Work required: Produce word for word the lines of the data below running from the one that has "- **The step that failed" to the one that has "- **The term", inclusive, and no others.

[Source records]
================================

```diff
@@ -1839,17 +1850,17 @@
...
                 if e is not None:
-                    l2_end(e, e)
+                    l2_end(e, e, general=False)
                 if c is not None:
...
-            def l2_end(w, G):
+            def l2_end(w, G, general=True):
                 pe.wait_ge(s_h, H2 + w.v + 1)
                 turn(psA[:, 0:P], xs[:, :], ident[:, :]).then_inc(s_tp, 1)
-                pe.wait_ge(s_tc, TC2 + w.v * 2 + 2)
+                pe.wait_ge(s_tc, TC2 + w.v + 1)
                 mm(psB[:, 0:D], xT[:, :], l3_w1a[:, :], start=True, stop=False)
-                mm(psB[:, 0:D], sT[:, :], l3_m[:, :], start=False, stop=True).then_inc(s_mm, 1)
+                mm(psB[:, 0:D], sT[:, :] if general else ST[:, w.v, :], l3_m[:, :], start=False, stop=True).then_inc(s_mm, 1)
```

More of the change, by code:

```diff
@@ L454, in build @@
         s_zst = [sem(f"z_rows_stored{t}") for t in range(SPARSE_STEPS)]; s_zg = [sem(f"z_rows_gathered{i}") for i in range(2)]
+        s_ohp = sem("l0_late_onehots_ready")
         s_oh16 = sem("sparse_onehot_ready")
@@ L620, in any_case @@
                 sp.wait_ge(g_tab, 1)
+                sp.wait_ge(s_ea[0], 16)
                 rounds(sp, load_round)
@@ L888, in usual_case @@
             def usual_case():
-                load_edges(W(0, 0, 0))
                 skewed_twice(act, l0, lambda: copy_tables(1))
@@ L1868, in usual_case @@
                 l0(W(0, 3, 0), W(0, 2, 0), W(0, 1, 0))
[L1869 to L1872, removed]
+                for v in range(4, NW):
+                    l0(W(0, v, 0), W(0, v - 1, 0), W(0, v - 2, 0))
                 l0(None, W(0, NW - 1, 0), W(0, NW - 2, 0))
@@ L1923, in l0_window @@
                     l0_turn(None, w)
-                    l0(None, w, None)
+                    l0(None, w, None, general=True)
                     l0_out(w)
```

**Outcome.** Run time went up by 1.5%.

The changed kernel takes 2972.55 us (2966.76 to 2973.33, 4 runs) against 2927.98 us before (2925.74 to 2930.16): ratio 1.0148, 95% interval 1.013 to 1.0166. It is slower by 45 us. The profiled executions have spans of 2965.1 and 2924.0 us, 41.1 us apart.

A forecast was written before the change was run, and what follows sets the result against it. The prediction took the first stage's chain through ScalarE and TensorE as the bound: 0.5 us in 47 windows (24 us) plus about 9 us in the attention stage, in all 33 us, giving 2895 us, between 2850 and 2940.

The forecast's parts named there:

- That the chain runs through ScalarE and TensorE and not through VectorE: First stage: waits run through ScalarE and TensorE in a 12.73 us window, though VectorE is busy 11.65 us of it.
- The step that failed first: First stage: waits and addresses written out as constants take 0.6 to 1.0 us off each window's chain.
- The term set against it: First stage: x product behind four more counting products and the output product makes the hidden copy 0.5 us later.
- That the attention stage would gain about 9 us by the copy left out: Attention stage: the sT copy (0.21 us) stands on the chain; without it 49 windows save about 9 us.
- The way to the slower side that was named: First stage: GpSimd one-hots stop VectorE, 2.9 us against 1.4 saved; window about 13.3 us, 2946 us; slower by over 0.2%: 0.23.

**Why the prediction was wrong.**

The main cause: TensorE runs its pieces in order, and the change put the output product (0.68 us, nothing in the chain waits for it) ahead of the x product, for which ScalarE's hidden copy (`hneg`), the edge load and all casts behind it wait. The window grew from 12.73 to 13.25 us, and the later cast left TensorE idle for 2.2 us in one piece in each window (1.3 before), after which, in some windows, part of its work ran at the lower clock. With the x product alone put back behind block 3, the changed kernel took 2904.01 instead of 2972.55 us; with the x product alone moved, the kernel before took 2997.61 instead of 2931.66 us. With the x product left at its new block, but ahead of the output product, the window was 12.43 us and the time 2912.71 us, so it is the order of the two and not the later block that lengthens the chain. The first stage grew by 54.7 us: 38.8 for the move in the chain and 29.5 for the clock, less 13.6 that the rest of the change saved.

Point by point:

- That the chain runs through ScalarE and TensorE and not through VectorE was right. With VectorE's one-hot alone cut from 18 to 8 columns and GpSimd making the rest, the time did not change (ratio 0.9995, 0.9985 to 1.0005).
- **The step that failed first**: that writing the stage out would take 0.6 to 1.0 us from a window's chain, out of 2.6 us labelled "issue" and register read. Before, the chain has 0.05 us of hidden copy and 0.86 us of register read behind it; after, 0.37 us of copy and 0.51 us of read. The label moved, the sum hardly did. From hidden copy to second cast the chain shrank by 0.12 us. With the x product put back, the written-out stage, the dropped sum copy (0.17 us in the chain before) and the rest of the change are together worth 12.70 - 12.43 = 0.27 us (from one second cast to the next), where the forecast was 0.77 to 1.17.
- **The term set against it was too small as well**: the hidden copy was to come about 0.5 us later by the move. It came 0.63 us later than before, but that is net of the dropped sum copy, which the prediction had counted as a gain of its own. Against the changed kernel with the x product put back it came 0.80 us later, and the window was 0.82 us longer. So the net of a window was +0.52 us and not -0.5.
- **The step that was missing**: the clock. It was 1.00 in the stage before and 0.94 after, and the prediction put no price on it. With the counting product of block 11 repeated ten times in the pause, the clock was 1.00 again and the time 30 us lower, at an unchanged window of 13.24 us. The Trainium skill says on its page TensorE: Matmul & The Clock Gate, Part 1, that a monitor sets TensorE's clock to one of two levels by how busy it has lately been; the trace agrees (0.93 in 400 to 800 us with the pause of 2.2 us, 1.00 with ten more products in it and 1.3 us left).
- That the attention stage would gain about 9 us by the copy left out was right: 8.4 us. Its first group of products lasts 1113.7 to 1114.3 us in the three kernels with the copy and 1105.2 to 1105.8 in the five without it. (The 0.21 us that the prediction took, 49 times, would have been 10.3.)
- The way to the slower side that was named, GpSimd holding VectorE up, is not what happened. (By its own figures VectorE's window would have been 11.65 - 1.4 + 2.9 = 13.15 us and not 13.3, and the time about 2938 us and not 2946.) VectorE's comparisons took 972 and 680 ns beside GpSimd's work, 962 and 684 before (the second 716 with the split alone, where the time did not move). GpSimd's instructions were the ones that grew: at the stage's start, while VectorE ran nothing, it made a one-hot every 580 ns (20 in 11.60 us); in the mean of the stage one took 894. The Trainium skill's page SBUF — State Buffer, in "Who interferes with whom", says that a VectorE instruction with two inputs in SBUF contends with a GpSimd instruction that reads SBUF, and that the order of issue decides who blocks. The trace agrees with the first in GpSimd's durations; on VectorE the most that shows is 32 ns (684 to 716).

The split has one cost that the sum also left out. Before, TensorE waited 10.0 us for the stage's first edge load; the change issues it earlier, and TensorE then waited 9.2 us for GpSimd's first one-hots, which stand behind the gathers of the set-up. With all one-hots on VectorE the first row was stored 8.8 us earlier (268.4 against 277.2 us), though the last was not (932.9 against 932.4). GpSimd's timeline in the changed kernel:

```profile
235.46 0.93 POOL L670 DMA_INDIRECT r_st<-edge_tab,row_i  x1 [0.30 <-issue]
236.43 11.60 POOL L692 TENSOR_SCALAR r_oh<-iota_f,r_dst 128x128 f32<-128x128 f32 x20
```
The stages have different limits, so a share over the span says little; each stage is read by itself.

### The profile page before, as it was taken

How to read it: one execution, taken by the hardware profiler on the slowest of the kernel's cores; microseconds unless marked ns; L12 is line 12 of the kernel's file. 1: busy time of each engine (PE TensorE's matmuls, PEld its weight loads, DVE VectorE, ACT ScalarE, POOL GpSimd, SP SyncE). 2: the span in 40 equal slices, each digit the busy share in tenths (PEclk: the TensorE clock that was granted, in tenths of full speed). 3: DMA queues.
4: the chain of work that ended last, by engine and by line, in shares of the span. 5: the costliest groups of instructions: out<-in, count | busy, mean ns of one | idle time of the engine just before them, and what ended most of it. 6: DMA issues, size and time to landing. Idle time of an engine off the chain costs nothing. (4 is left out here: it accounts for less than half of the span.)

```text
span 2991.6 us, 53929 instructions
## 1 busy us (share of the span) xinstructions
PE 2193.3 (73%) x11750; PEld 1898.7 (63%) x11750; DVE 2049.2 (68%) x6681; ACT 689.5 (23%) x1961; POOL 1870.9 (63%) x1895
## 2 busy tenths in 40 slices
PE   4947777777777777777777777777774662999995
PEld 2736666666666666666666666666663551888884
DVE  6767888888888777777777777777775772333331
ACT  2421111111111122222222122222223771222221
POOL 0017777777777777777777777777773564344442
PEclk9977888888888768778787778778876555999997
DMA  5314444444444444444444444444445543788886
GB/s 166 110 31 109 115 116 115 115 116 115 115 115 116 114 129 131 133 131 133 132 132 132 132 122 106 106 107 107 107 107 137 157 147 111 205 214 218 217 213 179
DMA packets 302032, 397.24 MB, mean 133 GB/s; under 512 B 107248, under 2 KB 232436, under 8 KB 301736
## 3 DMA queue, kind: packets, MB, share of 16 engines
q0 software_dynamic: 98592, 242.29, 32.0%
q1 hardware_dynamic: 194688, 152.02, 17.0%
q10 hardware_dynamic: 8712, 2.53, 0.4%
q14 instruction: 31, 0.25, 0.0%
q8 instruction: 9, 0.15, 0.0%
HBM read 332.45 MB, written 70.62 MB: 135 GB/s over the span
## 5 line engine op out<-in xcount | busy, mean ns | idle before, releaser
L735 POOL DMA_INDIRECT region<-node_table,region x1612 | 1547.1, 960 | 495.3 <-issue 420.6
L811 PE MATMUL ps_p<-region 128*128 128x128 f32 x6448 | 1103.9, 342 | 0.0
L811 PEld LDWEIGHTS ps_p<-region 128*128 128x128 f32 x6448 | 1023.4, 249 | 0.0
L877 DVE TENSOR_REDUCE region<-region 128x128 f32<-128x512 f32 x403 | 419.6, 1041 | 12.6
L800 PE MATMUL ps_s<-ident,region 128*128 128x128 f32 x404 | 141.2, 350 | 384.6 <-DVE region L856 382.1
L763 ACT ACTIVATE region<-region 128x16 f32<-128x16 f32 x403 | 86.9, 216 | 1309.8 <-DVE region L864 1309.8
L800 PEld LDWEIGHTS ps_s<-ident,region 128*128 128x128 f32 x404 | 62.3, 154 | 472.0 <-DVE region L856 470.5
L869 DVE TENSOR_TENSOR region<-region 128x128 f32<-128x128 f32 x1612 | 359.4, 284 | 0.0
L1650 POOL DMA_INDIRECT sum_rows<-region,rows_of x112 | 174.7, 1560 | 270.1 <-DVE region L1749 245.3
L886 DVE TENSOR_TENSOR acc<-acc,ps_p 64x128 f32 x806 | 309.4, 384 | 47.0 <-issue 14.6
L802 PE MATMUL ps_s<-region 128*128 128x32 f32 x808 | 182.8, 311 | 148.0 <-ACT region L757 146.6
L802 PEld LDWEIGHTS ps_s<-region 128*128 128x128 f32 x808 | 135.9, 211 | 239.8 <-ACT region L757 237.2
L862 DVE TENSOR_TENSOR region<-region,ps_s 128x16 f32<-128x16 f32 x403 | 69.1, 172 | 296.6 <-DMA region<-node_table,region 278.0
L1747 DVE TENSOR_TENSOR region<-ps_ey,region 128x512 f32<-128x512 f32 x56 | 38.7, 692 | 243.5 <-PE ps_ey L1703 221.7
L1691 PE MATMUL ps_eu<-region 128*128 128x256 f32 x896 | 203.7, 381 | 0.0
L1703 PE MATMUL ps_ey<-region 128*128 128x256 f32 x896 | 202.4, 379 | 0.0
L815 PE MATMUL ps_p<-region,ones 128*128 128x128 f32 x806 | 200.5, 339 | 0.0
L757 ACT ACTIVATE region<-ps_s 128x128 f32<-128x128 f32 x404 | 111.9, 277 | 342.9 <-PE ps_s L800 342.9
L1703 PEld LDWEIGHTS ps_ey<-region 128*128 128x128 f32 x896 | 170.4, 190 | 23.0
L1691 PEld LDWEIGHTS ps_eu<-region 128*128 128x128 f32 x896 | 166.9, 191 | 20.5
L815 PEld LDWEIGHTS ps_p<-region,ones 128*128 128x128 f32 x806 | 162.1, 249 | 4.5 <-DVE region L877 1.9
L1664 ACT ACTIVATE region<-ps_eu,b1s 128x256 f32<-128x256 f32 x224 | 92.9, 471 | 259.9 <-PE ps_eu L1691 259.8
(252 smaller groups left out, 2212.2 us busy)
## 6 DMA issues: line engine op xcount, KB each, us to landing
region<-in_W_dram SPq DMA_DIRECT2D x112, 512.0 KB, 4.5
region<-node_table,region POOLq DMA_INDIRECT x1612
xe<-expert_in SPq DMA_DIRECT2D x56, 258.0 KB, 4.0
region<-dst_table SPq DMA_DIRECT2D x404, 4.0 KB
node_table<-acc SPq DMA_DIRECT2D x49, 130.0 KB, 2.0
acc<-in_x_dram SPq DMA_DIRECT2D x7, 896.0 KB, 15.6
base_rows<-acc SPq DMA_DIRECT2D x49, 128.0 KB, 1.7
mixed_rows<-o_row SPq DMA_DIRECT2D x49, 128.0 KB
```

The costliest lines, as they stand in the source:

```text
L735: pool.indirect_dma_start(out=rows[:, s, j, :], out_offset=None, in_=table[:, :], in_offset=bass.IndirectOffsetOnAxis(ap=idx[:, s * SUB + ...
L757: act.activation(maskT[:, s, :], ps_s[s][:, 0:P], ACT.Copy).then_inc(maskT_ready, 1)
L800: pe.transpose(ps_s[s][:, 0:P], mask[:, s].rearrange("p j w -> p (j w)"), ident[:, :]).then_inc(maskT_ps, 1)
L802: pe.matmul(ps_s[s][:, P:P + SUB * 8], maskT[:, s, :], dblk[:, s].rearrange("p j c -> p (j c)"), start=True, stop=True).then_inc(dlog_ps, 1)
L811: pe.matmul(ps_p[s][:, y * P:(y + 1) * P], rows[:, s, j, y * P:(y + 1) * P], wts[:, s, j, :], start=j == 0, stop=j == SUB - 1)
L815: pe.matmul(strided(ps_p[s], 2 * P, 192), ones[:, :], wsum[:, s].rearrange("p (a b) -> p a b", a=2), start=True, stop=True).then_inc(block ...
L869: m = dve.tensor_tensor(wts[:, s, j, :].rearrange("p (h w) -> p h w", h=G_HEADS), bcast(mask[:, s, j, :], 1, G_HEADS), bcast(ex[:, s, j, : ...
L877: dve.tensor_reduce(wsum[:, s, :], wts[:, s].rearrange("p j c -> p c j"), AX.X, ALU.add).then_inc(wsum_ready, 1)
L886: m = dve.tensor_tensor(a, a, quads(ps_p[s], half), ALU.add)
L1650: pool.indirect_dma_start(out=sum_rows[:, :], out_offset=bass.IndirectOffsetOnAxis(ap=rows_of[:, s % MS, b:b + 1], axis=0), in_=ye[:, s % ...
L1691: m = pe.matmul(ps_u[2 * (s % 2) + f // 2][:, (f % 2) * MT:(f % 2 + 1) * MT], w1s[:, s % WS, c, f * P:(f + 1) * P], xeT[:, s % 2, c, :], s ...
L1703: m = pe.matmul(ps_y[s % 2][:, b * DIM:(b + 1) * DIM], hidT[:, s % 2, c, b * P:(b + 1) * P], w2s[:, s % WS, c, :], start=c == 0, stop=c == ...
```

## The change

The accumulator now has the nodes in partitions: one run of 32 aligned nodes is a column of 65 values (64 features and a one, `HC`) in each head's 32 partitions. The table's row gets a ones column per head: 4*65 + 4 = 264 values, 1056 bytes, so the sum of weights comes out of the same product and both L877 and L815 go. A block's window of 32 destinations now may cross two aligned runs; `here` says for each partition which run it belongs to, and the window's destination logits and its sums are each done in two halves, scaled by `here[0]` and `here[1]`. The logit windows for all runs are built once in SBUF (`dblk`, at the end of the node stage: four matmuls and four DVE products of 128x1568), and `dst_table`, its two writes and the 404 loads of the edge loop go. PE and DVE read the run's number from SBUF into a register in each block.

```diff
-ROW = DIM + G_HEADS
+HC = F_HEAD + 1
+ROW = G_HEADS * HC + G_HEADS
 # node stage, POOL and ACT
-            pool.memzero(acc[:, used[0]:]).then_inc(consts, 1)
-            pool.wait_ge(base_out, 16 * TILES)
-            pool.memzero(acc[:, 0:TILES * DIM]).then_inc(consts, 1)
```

================================

Solution to this task:
- **The step that failed first**: that writing the stage out would take 0.6 to 1.0 us from a window's chain, out of 2.6 us labelled "issue" and register read. Before, the chain has 0.05 us of hidden copy and 0.86 us of register read behind it; after, 0.37 us of copy and 0.51 us of read. The label moved, the sum hardly did. From hidden copy to second cast the chain shrank by 0.12 us. With the x product put back, the written-out stage, the dropped sum copy (0.17 us in the chain before) and the rest of the change are together worth 12.70 - 12.43 = 0.27 us (from one second cast to the next), where the forecast was 0.77 to 1.17.
- **The term set against it was too small as well**: the hidden copy was to come about 0.5 us later by the move. It came 0.63 us later than before, but that is net of the dropped sum copy, which the prediction had counted as a gain of its own. Against the changed kernel with the x product put back it came 0.80 us later, and the window was 0.82 us longer. So the net of a window was +0.52 us and not -0.5.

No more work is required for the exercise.